Piario, cittadina di poco più di 1000 abitanti, si trova nella provincia di Bergamo ai piedi delle Alpi Orobie. Siamo al limitare della valle opposto a quello dove invece si situano Alzano e Nembro, comuni in cui pare essersi sviluppato il primo focolaio dell’area e per i quali non è stata preposta la zona rossa come avvenne invece a Codogno. È la medesima unità territoriale a dirigere le strutture ospedaliere di Piario e Alzano, oltre a quelle delle cittadine di Gazzaniga, Lovere, Trescore e Sarnico: l’Azienda socio sanitaria territoriale “Bergamo Est”. «È chiaro che i problemi più grandi li hanno avuti e li stanno avendo “dall’altro lato” della valle, ma anche qua a Piario ci siamo trovati in difficoltà fin da subito», prosegue la fonte del personale sanitario. «Già dalla fine di febbraio accoglievamo pazienti da Alzano Lombardo e per quindici giorni abbiamo lavorato senza mascherine. Il risultato è che l’80 per cento degli operatori si è ammalato ma, durante quel periodo, la dirigenza ha continuato a sostenere che le mascherine non servivano a nulla».

L’ospedale di Piario

La “dirigenza” è rappresentata da alcuni nomi che in questi giorni stanno riempiendo i titoli e le pagine di numerosi giornali e siti web. In particolare, il Tpi sta dedicando un’approfondita inchiesta all’individuazione delle responsabilità precise della mancata chiusura dell’Ospedale “Pesenti Fenaroli” di Alzano Lombardo chiamando in causa le figure del direttore generale dell’Asst Bergamo Est Francesco Locati e del direttore sanitario Roberto Cosentina. I vertici dell’istituzione sanitaria, stando alle ricostruzioni basate su documenti acquisiti da Tpi e su dichiarazioni di alcuni operatori, non avrebbero dato ascolto alla richiesta del direttore medico dell’ospedale di Alzano Lombardo di chiudere e mettere in sicurezza la struttura poco dopo la scoperta dei primi due casi positivi alla Covid-19, favorendo così il diffondersi del contagio a tutta l’area. «A circa 2-3 giorni da quando era scoppiato il “caso” del “Pesenti Fenaroli” non era stata presa ancora alcuna misura, anzi», racconta la fonte di Piario. «Basti pensare che un uomo del personale del pronto soccorso di Alzano, che presentava evidenti sintomi della Covid-19, invece di rimanere a casa ha svolto il suo turno di 12 ore andando in giro per la valle in lungo e in largo a bordo della sua ambulanza. È evidente che così avrà infettato non solo i colleghi che lavoravano con lui all’interno della vettura, ma anche il personale degli ospedali in cui si è recato durante la giornata. Il giorno successivo, gli è stato effettuato un tampone ed è stato ricoverato d’urgenza al Papa Giovanni XXIII di Bergamo».
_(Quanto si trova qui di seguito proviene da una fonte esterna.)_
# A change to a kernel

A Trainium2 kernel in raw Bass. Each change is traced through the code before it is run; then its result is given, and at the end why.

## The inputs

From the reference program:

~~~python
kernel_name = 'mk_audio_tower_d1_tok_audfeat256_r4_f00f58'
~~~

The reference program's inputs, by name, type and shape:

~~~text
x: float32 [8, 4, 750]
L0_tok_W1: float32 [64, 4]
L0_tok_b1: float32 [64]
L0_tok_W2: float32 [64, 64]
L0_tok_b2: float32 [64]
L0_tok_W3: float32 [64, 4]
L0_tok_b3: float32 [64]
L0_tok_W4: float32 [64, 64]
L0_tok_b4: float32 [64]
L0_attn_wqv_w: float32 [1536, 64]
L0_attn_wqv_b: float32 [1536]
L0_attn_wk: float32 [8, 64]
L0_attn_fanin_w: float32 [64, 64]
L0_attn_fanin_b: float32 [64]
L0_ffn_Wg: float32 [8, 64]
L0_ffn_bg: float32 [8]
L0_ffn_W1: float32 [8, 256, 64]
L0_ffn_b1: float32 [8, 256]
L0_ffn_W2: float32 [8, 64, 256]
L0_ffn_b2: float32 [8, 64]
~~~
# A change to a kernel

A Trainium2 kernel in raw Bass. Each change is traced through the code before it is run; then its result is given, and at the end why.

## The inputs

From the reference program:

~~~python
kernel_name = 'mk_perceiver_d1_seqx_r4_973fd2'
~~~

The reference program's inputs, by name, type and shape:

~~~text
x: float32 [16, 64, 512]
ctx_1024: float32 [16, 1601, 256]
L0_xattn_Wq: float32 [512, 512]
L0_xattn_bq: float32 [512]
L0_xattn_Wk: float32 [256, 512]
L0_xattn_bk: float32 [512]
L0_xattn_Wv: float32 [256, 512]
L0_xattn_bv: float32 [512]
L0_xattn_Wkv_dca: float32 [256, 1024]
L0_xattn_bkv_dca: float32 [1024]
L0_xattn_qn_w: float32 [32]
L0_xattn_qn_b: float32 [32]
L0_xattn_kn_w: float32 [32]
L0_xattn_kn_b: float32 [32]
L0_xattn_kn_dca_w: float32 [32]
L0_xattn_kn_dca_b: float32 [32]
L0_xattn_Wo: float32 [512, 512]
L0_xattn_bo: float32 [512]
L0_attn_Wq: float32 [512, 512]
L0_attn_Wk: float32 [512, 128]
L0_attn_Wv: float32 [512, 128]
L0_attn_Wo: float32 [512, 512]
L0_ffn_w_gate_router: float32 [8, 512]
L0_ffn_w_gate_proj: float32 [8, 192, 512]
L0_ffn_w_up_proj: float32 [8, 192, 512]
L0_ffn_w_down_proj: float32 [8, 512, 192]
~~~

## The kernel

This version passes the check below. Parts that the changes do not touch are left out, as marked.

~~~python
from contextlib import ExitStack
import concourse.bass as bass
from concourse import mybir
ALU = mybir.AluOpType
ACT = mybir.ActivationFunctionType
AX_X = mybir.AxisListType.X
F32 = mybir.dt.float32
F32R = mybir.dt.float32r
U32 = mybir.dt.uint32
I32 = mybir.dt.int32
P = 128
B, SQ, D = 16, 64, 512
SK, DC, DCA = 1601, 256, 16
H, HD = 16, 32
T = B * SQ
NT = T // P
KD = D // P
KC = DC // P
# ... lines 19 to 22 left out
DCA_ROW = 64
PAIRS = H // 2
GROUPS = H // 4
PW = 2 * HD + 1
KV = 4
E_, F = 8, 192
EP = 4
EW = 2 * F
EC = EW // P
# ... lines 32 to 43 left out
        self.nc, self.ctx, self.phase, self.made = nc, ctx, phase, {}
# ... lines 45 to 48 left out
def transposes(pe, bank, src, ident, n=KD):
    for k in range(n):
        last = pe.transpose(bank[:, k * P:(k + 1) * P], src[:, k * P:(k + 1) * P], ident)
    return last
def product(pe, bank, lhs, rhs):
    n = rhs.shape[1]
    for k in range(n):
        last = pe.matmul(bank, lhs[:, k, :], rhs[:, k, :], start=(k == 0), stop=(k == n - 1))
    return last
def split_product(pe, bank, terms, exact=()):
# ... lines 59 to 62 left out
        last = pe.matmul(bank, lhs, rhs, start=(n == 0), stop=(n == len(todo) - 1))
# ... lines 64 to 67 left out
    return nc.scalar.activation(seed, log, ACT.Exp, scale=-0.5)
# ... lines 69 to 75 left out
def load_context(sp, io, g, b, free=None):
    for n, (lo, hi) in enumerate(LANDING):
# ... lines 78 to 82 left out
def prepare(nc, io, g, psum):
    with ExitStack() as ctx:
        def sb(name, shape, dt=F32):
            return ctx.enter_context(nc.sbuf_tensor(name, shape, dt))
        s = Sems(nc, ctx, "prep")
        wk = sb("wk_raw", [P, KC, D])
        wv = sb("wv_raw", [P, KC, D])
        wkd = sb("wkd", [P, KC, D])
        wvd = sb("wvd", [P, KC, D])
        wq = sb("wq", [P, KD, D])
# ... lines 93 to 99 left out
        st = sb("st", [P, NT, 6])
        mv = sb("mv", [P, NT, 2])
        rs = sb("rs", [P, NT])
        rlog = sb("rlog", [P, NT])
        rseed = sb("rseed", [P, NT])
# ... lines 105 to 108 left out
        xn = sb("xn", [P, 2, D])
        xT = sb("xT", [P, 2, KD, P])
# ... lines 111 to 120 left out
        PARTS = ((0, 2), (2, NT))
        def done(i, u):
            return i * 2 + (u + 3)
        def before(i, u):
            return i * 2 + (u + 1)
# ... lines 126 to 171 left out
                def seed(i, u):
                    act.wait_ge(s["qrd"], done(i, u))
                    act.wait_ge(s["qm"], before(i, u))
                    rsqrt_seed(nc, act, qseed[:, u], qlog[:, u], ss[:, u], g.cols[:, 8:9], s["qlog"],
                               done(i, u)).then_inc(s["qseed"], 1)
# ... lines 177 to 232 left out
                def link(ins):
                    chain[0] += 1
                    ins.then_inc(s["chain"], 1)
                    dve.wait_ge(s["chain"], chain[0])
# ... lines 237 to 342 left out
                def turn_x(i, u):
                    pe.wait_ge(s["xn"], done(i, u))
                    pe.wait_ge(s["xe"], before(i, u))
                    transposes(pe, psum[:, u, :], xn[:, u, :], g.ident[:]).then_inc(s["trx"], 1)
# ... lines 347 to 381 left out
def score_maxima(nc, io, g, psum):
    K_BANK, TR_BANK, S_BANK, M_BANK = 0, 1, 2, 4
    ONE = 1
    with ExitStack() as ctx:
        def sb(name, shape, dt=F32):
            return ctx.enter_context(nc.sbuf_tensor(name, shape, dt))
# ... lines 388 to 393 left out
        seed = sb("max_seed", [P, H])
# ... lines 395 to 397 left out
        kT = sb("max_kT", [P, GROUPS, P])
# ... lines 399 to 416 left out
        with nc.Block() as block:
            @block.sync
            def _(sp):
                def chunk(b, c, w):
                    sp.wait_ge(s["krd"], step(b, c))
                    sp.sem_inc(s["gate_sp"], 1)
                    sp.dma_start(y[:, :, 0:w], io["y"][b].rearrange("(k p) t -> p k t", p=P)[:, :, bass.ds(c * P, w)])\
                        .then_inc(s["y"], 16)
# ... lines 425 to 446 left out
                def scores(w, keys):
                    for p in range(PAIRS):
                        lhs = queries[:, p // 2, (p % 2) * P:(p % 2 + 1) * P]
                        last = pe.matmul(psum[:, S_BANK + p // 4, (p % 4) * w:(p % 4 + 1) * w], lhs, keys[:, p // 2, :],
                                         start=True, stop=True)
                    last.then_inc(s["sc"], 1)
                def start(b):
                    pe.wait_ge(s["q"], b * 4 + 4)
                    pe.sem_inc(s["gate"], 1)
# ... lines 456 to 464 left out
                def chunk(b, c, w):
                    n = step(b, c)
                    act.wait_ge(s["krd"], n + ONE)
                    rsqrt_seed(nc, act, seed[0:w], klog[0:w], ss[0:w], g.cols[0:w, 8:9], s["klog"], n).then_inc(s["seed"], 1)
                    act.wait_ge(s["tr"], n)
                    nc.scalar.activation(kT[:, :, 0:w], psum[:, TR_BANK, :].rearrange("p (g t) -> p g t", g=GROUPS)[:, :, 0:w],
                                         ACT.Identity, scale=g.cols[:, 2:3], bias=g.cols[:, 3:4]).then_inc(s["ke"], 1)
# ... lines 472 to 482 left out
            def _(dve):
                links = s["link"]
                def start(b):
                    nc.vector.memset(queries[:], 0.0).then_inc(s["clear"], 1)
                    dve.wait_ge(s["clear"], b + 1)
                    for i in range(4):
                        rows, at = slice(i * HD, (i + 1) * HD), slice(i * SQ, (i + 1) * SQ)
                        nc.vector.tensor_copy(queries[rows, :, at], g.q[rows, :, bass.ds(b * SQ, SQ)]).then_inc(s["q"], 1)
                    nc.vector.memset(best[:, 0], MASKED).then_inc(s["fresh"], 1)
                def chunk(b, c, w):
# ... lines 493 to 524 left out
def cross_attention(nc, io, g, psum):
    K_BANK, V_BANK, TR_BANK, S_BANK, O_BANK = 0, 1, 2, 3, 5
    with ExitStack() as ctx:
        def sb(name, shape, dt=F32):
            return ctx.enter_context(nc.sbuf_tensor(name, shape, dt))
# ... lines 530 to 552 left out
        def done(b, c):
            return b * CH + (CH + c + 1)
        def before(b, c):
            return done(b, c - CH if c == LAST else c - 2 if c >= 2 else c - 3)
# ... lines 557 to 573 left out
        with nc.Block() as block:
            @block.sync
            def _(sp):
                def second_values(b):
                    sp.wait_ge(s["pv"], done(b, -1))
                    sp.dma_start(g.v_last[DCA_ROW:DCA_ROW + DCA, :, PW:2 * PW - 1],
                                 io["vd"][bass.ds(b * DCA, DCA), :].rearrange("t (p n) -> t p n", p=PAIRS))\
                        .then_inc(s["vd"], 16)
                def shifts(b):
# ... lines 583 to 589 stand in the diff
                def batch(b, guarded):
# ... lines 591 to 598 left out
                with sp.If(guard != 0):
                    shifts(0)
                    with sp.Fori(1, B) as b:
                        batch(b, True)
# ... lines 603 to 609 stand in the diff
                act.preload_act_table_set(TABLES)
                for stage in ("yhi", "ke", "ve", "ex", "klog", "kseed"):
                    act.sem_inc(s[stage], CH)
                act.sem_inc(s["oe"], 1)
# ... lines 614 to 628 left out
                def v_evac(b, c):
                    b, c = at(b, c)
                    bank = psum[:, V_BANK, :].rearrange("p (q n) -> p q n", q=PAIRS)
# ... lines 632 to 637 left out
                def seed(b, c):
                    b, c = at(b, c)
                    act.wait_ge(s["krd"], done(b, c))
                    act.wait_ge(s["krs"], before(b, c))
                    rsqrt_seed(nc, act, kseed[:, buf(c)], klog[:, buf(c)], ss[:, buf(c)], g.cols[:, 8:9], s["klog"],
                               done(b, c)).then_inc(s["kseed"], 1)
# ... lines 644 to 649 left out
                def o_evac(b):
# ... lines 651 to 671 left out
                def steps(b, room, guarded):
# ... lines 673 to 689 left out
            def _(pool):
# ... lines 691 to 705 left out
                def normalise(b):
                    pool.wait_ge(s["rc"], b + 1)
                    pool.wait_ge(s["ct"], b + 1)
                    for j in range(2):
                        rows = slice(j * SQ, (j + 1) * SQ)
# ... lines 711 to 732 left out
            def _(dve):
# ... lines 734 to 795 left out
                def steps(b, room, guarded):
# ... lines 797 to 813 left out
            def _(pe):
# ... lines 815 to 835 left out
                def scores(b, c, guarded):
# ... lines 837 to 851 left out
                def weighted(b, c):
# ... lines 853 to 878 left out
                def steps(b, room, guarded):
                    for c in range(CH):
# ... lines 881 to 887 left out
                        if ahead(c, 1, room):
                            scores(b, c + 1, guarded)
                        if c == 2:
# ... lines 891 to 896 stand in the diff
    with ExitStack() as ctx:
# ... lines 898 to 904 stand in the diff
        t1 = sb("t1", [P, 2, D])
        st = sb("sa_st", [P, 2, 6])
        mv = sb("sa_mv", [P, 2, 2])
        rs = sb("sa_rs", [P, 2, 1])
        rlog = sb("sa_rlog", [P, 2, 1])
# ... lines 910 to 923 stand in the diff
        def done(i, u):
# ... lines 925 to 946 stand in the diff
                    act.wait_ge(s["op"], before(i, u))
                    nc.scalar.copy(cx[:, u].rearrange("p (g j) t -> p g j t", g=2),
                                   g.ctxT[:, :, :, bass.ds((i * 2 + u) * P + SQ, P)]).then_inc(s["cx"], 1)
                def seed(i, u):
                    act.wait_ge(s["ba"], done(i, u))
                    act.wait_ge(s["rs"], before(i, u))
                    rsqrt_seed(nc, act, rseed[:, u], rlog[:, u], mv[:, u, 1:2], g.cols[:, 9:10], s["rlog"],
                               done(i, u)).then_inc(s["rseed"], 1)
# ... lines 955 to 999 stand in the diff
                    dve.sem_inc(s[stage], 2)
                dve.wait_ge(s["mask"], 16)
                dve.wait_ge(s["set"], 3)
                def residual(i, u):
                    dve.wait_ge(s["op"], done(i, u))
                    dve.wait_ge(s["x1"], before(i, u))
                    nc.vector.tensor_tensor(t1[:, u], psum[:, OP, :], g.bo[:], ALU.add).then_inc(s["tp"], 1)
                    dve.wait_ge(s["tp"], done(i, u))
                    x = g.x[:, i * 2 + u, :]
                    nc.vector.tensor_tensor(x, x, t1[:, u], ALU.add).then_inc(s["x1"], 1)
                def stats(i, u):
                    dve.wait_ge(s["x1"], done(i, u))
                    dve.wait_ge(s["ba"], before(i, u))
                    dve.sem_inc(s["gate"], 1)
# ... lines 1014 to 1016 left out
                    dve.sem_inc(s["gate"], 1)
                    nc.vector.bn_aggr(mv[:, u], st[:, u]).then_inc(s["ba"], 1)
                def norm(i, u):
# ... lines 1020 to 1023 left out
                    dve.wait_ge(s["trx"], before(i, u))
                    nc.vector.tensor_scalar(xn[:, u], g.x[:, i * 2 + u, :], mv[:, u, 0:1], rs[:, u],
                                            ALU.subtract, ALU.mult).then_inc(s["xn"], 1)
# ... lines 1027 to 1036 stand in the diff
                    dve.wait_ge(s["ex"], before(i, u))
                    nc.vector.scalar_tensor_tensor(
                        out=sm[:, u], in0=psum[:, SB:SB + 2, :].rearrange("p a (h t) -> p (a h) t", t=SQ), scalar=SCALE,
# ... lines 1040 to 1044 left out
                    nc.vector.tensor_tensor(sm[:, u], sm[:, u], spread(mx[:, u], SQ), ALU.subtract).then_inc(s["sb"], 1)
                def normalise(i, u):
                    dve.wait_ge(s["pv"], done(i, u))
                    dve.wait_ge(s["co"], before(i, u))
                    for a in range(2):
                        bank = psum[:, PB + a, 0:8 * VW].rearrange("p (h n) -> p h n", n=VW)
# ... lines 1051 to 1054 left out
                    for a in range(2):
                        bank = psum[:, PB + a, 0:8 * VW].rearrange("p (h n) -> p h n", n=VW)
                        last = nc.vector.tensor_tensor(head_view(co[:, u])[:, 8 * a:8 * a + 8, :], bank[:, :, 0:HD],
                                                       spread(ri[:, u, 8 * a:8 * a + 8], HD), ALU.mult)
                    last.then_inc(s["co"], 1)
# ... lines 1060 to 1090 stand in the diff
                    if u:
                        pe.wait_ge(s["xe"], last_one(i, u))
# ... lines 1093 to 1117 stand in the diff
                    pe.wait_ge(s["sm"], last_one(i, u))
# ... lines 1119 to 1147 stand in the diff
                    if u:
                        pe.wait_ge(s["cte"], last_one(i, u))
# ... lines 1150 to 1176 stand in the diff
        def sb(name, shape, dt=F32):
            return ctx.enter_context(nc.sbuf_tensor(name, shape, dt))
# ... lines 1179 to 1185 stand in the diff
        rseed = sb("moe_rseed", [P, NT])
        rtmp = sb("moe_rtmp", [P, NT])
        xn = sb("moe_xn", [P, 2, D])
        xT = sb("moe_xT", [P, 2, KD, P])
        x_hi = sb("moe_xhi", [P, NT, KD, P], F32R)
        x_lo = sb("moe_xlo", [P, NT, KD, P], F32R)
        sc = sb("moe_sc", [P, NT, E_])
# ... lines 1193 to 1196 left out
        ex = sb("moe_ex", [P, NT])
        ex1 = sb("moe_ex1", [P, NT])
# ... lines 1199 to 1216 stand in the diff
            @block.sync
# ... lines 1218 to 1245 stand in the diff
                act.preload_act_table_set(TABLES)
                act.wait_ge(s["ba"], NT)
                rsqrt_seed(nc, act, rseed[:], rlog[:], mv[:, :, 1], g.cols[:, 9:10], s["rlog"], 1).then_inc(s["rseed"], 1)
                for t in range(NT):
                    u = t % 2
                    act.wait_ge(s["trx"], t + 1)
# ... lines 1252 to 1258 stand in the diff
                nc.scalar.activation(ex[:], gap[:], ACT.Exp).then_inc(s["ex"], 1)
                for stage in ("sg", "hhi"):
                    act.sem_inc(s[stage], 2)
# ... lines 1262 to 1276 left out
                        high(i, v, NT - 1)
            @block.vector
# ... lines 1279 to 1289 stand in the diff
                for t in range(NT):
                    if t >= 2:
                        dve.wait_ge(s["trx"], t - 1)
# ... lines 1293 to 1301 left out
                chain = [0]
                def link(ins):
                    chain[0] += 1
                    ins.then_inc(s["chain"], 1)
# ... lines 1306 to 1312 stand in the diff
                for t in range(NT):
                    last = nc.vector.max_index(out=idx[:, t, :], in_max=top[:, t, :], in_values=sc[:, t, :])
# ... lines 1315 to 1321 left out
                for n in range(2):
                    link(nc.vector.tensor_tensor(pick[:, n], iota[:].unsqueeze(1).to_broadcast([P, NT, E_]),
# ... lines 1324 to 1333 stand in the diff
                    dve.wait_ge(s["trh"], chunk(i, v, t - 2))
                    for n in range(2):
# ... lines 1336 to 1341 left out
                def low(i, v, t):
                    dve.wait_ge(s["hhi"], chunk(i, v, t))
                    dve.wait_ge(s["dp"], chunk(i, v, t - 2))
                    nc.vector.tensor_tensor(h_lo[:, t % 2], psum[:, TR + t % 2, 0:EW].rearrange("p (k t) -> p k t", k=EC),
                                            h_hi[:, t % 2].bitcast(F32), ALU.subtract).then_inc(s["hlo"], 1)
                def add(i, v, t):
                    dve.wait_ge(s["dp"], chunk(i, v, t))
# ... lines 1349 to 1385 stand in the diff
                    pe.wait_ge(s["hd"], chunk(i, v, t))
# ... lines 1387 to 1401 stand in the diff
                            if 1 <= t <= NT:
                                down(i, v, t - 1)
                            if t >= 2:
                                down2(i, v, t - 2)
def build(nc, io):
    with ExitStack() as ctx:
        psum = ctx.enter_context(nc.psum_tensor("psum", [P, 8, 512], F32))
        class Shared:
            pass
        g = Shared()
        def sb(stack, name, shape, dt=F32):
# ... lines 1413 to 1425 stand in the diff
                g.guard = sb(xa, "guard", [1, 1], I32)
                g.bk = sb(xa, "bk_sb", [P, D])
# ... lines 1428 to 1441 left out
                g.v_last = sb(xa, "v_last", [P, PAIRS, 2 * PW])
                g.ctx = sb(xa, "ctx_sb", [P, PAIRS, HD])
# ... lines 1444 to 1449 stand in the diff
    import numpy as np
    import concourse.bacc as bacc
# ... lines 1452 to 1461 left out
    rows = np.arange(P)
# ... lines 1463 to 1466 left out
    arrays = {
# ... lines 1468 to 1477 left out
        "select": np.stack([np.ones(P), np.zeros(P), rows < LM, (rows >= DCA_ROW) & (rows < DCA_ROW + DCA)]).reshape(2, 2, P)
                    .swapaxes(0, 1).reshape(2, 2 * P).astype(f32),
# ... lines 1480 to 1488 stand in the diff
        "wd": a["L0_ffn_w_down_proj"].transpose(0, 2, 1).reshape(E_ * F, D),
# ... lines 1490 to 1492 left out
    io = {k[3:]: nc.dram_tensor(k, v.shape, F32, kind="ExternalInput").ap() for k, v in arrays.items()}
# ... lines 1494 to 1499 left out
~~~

Il direttore sanitario dell’Asst Bergamo Est Roberto Cosentina è una personalità che si trova al centro di un grave procedimento giudiziario. A gennaio di quest’anno, infatti, il Tribunale di Busto Arsizio (Varese) ha stabilito nei suoi confronti una condanna a due anni e sei mesi in primo grado per omessa denuncia e favoreggiamento personale dell’ex medico Leonardo Cazzaniga, a sua volta condannato in primo grado all’ergastolo per dodici morti in corsia al presidio ospedaliero di Saronno. Roberto Cosentina e il direttore generale Francesco Locati, inoltre, fanno parte di quella “galassia di nomine” che rispondono a una logica di lottizzazione della sanità lombarda perseguita in particolar modo dalla Lega nel periodo “post-Formigoni”. Si tratta di un meccanismo che era stato messo in luce un paio di anni fa dal “Corriere della Sera”, che aveva tra l’altro elaborato la seguente infografica:

«All’inizio dell’emergenza la direzione dell’azienda sanitaria è sparita, senza dare alcuna indicazione su come agire», afferma la fonte del personale sanitario dell’ospedale di Piario. «Si è lasciata la gestione dell’emergenza completamente in mano alle singole strutture e alla buona volontà degli operatori. Grazie all’accortezza dei medici, siamo riusciti durante i primi giorni ad arginare il problema, utilizzando il reparto di chirurgia per separare i pazienti risultati positivi al tampone dagli altri e garantendo un adeguato distanziamento fra di loro. Ma, a un certo punto, è arrivato inspiegabilmente un ordine “dall’alto”, più precisamente dal dottor Cosentina, che chiedeva di occupare tutti i posti letto dell’ospedale. È stato l’inizio della fine: chiunque arrivasse al pronto soccorso veniva “ammassato” nella stessa area dell’ospedale, senza la possibilità di far distinzione fra positivi e negativi. Tutto ciò mentre noi operatori non eravamo per nulla protetti: addirittura i dirigenti della nostra struttura hanno chiesto a delle volontarie del paese, delle “sartine”, di cucire dei camici che ci hanno poi proposto di utilizzare in sostituzione di quelli omologati e certificati. Solo dopo una serie di rimostranze e discussione siamo riusciti ad avere dei dispositivi di protezione a norma».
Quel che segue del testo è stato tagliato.